Disclosure about Market Risk

        Following the consummation of the HP Transaction in February 29, 2008, most of our assets are cash, cash equivalents and short term bank deposits, invested mostly in U.S. dollar-denominated deposits with U.S. banks which we carefully monitor with respect to their exposure to the current financial market situation. Other than that, the major market risk is currently the potential decline in the U.S. monetary interest rate that would impact our results of operations.

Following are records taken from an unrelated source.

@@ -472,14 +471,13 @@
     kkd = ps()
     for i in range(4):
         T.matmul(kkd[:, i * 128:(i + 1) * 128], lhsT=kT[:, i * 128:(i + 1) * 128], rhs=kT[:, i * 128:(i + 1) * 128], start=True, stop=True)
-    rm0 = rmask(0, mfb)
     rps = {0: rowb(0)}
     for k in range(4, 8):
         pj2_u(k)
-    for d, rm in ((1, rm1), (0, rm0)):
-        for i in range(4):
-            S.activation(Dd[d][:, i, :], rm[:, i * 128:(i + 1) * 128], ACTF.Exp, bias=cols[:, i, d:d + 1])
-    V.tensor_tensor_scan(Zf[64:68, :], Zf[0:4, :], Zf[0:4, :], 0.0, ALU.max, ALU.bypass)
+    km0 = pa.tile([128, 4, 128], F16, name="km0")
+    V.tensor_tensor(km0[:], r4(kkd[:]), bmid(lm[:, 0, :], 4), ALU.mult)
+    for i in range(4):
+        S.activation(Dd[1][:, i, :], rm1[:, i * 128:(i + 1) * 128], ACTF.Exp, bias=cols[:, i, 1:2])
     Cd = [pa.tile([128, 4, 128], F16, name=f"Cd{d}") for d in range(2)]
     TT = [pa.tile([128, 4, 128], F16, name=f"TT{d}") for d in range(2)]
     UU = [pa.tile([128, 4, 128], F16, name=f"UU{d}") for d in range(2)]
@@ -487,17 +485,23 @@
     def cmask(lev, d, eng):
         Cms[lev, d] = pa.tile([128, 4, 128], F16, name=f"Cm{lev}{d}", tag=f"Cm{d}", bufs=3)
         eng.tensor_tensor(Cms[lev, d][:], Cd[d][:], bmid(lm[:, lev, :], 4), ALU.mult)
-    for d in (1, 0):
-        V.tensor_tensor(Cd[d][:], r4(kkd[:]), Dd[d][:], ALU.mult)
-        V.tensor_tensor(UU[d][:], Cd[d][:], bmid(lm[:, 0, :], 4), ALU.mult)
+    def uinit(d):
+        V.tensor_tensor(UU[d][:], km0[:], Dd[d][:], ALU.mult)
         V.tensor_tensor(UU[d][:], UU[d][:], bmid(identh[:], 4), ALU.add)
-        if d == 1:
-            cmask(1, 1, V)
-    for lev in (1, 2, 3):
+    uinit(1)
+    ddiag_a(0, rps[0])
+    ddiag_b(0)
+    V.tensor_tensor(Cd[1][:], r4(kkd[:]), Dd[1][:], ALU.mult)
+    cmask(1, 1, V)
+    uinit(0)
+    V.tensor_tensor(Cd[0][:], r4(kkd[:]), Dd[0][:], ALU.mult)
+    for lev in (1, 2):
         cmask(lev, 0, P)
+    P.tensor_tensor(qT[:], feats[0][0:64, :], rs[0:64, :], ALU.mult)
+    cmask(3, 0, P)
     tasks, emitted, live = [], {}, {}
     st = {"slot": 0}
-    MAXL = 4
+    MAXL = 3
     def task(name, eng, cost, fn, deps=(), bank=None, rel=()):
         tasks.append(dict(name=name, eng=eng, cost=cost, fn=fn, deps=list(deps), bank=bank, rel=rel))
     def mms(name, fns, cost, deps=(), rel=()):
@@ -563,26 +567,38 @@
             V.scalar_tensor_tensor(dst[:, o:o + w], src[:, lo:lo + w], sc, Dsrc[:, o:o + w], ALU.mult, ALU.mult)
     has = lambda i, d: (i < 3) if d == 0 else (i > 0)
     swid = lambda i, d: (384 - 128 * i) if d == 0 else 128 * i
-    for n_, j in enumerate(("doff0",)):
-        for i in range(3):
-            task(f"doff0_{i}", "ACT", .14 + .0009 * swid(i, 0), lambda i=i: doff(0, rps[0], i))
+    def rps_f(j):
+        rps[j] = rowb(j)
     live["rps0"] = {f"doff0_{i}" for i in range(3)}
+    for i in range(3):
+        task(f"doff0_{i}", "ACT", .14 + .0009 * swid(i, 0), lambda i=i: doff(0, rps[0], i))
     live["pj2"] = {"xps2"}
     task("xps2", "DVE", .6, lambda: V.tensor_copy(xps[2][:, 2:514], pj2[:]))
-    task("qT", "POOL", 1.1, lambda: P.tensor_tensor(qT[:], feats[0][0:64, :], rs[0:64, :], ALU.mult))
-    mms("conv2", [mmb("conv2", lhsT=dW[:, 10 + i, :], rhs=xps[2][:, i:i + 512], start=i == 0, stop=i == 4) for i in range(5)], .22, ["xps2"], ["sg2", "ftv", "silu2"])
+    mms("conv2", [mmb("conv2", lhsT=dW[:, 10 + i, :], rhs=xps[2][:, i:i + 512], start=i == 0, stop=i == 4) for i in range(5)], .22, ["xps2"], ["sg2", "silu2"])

Forward-Looking Statements

        With the exception of historical facts, the matters discussed in this report and the financial statements attached hereto are forward-looking statements. Forward-looking statements may relate to, among other things, future actions, future performance generally, business development activities, future capital expenditures, strategies, the outcome of contingencies such as legal proceedings, future financial results, financing sources and availability and the effects of regulation and competition. When we use the words “believe,” “intend,” “expect,” “may,” “will,” “should,” “anticipate,” “could,” “estimate,” “plan,” “predict,” “project,” or their negatives, or other similar expressions, the statements which include those words are usually forward-looking statements. When we describe strategy that involves risks or uncertainties or include statements that do not relate strictly to historical or current facts, we are making forward-looking statements.

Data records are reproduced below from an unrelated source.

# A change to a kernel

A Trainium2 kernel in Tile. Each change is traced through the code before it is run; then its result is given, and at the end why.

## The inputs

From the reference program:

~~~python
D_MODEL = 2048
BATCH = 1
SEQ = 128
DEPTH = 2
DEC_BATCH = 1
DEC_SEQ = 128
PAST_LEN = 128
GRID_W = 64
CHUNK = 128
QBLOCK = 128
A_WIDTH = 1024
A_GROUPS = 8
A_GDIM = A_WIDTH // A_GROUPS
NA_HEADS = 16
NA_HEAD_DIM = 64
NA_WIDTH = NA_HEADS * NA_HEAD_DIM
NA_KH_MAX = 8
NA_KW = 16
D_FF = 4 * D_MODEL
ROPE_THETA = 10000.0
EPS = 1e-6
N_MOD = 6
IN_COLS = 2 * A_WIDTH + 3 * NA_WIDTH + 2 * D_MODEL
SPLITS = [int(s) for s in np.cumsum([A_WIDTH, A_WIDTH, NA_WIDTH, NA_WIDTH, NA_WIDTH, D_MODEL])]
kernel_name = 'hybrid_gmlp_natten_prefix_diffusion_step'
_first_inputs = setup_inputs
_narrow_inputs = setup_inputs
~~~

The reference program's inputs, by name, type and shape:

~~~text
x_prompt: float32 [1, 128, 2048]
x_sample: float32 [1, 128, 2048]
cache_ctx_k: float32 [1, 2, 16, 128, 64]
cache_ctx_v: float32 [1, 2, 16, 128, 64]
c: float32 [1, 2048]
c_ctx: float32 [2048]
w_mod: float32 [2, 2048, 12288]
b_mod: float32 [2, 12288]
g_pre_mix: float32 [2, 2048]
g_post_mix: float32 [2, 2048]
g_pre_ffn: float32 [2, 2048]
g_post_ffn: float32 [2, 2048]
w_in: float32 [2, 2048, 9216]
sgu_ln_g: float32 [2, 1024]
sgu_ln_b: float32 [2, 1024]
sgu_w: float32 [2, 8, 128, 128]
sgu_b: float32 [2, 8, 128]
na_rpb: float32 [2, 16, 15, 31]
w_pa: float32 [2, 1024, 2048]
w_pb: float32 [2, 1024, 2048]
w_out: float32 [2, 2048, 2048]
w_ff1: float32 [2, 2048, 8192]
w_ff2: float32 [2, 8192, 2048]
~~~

        Achievement of future results is subject to risks, uncertainties and inaccurate assumptions. Should known or unknown risks or uncertainties materialize, or should underlying assumptions prove inaccurate, actual results could vary materially from those anticipated, estimated or projected. Please see Item 4.A. “Risk Factors” in our Annual Report on Form 20-F for the year ended December 31, 2008, filed with the SEC on March 31, 2009, in which we have identified important factors that, individually or in the aggregate, could cause actual results and outcomes to differ materially from those contained in any forward-looking statements made by us; any such statement is qualified by reference to the following cautionary statements. You should understand that it is not possible to predict or identify all risk factors. Consequently, you should not consider the said section to be a complete discussion of all potential risks or uncertainties. Readers are cautioned not to place undue reliance on these forward-looking statements.

        We warn you that forward-looking statements are only predictions. Actual events or results may differ as a result of risks that we face. Forward-looking statements speak only as of the date they were made and we undertake no obligation to update them.